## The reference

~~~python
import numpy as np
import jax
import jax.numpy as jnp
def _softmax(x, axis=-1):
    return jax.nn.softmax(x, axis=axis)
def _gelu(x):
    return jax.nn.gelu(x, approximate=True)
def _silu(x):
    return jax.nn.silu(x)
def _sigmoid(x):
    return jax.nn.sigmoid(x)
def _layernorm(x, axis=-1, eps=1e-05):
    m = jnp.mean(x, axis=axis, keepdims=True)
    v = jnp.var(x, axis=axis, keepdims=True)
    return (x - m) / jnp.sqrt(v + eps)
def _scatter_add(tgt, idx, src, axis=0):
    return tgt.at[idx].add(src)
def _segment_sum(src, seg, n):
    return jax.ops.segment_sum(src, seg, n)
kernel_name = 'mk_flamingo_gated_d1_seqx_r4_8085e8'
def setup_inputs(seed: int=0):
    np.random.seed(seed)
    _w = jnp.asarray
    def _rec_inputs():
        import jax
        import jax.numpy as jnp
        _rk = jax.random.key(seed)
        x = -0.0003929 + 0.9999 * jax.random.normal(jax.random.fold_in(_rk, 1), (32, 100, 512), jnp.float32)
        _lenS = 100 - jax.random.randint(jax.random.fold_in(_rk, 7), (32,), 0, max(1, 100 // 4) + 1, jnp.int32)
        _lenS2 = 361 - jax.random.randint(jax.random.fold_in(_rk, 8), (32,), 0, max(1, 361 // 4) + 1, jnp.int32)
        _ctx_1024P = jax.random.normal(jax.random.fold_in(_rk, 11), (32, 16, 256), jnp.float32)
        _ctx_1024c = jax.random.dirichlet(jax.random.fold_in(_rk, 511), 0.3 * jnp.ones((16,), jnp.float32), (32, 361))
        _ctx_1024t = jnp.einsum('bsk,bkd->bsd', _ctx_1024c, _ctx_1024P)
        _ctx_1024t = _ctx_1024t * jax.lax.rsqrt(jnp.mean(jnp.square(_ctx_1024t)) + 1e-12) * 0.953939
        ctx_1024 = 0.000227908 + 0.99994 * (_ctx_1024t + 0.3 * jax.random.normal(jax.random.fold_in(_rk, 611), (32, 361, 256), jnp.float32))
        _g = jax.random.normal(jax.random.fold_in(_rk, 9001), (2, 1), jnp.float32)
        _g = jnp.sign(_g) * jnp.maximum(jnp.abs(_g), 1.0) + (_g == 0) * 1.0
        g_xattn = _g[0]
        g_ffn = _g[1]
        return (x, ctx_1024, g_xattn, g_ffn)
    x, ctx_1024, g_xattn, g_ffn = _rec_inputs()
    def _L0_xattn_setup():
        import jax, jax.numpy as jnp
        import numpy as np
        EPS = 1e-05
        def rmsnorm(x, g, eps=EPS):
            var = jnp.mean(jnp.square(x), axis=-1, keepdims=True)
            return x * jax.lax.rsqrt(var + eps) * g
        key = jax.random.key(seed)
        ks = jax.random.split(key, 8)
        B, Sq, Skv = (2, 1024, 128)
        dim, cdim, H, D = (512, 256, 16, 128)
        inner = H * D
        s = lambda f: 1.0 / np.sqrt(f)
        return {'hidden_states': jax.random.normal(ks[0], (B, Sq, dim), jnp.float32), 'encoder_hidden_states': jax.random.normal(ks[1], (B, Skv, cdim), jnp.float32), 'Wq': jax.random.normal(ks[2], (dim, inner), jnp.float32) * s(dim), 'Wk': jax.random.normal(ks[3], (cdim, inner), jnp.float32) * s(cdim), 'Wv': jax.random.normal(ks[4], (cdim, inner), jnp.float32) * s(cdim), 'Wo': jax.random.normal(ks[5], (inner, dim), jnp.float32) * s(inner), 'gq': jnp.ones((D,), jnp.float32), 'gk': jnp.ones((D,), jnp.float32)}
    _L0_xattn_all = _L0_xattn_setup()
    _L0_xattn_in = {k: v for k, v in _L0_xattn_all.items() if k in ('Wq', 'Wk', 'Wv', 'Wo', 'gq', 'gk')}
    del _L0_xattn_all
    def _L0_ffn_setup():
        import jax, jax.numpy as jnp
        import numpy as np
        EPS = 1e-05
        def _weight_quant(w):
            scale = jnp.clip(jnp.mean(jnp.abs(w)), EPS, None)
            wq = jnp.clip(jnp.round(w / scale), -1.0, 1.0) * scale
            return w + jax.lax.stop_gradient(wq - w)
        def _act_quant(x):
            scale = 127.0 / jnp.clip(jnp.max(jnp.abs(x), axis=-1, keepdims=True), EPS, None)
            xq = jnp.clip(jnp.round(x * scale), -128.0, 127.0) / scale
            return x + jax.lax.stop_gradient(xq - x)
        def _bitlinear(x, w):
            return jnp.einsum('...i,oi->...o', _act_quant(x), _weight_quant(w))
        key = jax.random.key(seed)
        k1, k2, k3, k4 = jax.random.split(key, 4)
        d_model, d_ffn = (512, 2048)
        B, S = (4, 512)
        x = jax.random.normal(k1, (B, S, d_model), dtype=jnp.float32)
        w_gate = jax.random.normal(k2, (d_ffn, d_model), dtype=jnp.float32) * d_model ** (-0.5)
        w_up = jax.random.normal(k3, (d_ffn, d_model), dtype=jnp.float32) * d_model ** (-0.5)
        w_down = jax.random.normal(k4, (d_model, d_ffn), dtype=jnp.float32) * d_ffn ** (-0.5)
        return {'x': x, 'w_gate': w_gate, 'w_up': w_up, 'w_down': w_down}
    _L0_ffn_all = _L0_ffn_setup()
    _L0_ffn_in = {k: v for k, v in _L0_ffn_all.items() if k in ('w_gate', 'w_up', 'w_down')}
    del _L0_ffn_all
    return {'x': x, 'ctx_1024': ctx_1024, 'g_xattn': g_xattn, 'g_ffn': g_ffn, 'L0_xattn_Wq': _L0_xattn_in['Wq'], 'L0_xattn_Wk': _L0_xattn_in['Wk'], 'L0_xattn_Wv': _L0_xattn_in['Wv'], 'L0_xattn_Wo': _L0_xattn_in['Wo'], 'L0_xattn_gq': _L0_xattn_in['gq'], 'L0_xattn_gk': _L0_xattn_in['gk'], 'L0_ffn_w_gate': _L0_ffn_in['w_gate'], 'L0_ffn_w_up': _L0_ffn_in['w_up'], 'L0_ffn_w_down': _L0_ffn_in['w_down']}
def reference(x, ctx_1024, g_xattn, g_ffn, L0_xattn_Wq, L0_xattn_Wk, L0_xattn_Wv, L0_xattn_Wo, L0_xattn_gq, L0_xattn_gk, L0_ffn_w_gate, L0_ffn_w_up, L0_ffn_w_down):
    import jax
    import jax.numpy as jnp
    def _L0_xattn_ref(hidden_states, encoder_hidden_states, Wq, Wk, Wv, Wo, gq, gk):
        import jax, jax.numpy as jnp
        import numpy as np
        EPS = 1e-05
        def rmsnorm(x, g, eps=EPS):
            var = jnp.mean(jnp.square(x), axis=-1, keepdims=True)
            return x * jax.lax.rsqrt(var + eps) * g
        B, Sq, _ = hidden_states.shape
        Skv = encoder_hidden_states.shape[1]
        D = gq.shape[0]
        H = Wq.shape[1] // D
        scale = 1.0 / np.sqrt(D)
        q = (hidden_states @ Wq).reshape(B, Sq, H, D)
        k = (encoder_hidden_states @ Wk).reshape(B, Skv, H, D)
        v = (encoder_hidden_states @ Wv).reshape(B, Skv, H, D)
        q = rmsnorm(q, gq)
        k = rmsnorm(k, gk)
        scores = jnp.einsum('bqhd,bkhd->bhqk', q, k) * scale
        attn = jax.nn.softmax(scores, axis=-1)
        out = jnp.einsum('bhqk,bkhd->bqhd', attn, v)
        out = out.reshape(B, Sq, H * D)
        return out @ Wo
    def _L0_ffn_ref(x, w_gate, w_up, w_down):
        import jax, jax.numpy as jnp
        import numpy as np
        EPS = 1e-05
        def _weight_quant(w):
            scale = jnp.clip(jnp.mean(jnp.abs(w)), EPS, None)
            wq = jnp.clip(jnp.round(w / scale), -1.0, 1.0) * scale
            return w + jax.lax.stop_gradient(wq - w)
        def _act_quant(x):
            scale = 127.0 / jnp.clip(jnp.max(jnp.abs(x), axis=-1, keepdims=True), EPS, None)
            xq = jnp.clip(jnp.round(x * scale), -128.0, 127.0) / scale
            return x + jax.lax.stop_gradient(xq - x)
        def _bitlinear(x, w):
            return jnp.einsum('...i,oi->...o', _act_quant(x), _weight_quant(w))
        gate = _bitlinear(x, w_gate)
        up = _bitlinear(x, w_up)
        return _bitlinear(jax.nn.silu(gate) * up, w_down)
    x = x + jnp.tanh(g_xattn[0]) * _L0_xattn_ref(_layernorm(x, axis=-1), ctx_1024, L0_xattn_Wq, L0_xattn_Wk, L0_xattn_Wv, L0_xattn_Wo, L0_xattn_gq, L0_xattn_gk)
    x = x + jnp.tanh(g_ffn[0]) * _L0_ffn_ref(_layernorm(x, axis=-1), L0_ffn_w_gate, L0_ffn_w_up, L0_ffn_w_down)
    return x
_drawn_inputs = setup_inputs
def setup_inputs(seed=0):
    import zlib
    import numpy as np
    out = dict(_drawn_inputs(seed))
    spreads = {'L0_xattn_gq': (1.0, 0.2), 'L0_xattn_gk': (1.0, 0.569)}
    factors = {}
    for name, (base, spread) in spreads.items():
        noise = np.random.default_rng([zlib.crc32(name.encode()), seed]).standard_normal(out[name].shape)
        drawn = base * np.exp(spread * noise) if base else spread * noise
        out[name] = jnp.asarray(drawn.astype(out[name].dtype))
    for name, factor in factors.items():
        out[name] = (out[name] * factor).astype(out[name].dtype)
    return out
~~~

□ □ □ □ □ □ □

* _Exercise brief_
Please copy the lines above from the line with "np.random.seed(seed)" up to and including the line with "x = -0.0003929", exactly as written and with nothing else.

* _Task response_
    np.random.seed(seed)
    _w = jnp.asarray
    def _rec_inputs():
        import jax
        import jax.numpy as jnp
        _rk = jax.random.key(seed)
        x = -0.0003929 + 0.9999 * jax.random.normal(jax.random.fold_in(_rk, 1), (32, 100, 512), jnp.float32)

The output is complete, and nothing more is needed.